Teublitz: CSU mayors and city councils ignore judgment – Bavaria

The dispute over a new commercial area in the Upper Palatinate town of Teublitz is an example of how hardened the fronts are in the debate about surface consumption. Now he also stands for the fact that municipalities sometimes want to push through contested projects even if the highest courts have declared that they are violating the applicable law.

It is just half a year ago that the Bavarian Administrative Court (VGH) rejected the project. In the verdict, the judges not only accused the city of formal errors in the approval process. But she also wrote in the register that she violated planning and nature conservation law. But Mayor Thomas Beer (CSU) and the city councilors are not giving up. Despite the scolding of the highest court, they want to continue with the planning.

At the State Association for Bird Protection (LBV) they are appalled. The environmental organization had obtained the VGH verdict and expected that the city would say goodbye to its plans after its outcome. “Teublitz completely ignores the fact that the VGH considers the plans fundamentally unrealizable,” says LBV Managing Director Helmut Beran. “She wants to set up a commercial area in an ecologically valuable forest against all reason.”

From the point of view of the LBV, the forest on the A93 motorway, which should fall for the planning, has an important function for climate and species protection in Bavaria. The LBV appeals to the state parliament to “stop this area destruction” and not to sell the forest, which belongs to the Free State, for the industrial park. “Such plans must finally be a thing of the past,” says Beran.

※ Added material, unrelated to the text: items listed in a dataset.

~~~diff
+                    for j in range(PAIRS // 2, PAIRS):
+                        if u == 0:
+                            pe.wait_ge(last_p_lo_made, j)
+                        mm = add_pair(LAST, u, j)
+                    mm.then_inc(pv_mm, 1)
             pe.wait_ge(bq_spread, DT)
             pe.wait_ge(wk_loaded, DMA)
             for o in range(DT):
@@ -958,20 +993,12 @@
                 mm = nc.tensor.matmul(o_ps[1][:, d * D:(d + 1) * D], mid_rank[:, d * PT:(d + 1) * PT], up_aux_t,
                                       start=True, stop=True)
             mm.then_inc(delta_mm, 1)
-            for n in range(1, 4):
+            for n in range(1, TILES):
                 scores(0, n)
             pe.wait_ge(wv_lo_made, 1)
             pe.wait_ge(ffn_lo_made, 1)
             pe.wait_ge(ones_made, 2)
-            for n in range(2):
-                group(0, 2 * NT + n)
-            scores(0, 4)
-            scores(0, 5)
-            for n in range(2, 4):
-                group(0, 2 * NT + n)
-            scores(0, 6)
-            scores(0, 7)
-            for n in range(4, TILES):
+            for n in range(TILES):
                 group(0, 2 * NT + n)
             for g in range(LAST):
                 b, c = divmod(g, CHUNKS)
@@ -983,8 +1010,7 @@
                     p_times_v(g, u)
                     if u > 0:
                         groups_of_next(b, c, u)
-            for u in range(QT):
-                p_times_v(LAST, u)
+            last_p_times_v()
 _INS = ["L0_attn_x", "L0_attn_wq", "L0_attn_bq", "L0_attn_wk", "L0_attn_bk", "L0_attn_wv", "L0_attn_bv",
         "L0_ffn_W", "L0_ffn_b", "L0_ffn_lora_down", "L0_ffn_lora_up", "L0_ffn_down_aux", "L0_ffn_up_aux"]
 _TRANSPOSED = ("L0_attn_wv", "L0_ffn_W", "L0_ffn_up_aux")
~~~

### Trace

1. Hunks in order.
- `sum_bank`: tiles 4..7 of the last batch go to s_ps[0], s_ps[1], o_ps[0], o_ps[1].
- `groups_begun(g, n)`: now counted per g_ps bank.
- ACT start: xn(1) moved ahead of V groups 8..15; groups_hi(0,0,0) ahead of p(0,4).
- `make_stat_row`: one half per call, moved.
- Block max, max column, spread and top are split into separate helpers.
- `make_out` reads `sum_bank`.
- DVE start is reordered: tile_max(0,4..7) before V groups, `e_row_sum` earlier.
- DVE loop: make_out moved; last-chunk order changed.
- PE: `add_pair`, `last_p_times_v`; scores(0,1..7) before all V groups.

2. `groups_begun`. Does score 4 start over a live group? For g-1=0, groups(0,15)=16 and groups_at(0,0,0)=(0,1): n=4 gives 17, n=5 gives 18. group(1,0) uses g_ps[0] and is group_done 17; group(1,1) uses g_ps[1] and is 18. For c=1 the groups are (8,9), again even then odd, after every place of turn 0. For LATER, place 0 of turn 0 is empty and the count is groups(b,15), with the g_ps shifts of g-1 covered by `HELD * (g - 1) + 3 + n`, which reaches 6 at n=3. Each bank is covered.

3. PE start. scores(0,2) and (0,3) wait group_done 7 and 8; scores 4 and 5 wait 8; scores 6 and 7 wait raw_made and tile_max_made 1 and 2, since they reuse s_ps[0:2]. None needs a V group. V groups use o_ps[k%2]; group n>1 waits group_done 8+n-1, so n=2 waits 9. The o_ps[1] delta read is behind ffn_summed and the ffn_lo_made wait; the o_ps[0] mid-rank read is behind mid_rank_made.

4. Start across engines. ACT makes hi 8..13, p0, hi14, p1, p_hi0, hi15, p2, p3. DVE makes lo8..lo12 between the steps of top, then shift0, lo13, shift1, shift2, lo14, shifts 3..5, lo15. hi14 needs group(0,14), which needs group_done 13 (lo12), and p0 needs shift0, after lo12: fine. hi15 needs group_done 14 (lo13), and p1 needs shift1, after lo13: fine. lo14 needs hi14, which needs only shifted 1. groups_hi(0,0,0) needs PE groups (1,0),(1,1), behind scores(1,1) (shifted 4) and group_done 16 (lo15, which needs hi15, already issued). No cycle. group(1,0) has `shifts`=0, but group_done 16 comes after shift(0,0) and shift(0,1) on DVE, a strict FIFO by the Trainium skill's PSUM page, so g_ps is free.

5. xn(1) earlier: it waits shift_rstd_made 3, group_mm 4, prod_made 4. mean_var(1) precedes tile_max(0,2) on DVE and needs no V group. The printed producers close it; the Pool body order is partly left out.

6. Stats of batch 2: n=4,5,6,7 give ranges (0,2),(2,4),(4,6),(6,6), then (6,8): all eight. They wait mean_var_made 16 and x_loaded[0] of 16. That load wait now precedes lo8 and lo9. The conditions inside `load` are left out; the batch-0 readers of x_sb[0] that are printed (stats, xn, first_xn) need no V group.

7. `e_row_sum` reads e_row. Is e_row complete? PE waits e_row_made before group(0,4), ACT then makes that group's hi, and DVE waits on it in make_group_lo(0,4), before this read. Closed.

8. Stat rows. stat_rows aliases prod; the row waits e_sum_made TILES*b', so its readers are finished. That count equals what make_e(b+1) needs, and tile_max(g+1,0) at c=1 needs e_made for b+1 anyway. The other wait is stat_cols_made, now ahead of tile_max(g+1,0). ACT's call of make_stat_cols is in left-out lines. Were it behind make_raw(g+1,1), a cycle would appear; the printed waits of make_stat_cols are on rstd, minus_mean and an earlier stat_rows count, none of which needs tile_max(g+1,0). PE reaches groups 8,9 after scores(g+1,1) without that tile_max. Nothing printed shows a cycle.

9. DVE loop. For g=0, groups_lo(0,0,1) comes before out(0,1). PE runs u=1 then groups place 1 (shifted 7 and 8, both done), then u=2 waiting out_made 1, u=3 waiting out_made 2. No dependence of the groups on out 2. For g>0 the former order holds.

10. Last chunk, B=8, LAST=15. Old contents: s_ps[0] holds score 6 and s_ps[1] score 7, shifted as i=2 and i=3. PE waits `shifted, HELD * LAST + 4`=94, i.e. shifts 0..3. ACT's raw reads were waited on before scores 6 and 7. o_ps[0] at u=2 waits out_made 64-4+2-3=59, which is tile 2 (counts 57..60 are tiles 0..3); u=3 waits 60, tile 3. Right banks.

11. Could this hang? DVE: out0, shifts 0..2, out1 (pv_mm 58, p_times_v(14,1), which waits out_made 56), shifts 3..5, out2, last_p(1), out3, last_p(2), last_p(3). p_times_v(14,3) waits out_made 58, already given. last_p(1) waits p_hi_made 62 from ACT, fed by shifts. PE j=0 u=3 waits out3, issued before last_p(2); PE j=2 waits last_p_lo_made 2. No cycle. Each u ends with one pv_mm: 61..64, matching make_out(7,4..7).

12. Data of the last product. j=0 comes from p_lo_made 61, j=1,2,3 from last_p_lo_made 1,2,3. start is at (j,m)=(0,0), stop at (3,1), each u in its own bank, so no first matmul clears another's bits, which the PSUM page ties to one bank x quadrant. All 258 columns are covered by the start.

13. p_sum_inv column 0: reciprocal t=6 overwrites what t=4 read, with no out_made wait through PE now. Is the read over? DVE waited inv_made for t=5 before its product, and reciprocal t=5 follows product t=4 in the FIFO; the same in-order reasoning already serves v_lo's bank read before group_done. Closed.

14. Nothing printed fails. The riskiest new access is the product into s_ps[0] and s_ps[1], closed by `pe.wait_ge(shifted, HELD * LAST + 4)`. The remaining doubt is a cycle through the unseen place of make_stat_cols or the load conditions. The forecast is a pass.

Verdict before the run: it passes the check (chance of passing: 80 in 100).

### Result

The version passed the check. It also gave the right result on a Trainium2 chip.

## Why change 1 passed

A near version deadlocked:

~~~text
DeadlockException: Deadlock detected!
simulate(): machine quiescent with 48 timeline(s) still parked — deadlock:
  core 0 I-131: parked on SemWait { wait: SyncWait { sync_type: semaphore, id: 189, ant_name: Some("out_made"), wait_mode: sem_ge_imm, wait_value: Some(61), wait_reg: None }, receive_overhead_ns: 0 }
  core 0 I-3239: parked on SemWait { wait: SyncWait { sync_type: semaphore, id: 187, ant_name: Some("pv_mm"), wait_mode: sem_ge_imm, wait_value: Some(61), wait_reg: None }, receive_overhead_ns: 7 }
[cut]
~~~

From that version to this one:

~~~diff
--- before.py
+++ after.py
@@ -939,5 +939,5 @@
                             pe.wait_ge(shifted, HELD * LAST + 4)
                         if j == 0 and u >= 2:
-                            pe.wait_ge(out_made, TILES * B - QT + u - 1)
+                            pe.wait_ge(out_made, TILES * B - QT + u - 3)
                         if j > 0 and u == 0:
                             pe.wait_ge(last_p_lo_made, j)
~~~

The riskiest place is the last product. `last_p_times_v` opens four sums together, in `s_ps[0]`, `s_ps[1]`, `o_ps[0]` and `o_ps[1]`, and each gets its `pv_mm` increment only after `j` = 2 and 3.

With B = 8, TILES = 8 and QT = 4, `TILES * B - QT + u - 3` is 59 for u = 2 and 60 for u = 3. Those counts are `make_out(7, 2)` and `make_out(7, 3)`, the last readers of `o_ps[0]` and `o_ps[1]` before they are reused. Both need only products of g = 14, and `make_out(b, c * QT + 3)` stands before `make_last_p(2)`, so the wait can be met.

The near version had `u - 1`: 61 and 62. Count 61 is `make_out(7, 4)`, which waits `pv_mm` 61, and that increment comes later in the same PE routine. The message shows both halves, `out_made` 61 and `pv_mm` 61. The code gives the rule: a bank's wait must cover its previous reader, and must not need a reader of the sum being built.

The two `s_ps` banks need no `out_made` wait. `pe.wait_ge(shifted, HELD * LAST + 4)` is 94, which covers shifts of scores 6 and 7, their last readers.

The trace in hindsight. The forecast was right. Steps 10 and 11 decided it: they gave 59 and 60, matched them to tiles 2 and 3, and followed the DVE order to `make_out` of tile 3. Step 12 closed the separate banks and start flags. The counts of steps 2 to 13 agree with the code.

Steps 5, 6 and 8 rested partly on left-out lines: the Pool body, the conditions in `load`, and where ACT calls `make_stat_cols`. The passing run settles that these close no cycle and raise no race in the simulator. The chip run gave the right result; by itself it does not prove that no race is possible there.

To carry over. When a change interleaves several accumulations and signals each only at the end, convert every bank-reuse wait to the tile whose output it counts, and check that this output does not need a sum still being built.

For the good of the citizens

The new Teublitz industrial park is to be set up far from the city on the A93. There is an ecologically valuable mixed forest with protected moor and swamp areas, in which rare species such as the woodcock and the sand lizard live. The LBV accuses the city of sticking to the project, although numerous commercial spaces are vacant in the region.

The surface consumption is one of the most urgent environmental problems in Bavaria. In 2020, 11.4 hectares of meadows, forest, fields and other open landscapes were converted into building land for settlements, businesses, roads or other traffic routes every day. On an annual basis, this corresponds to the area of ​​a town the size of Forchheim in Upper Franconia. The state government has set itself the goal of halving land use. But so far there are no signs that the governing coalition of the CSU and Free Voters can keep the promise.

This also has to do with the fact that many municipalities do not want to rethink and do not want to designate new building areas. “The primary goal of our actions is the well-being of the citizens of Teublitz,” says Mayor Beer, explaining why the city is continuing with the planning. This includes Beer “the creation of attractive jobs close to home”. From his point of view, there is no alternative to the location for the new commercial area on the A93. That’s why you’re sticking to the plans, even if it means a lot of additional money, time and personnel costs.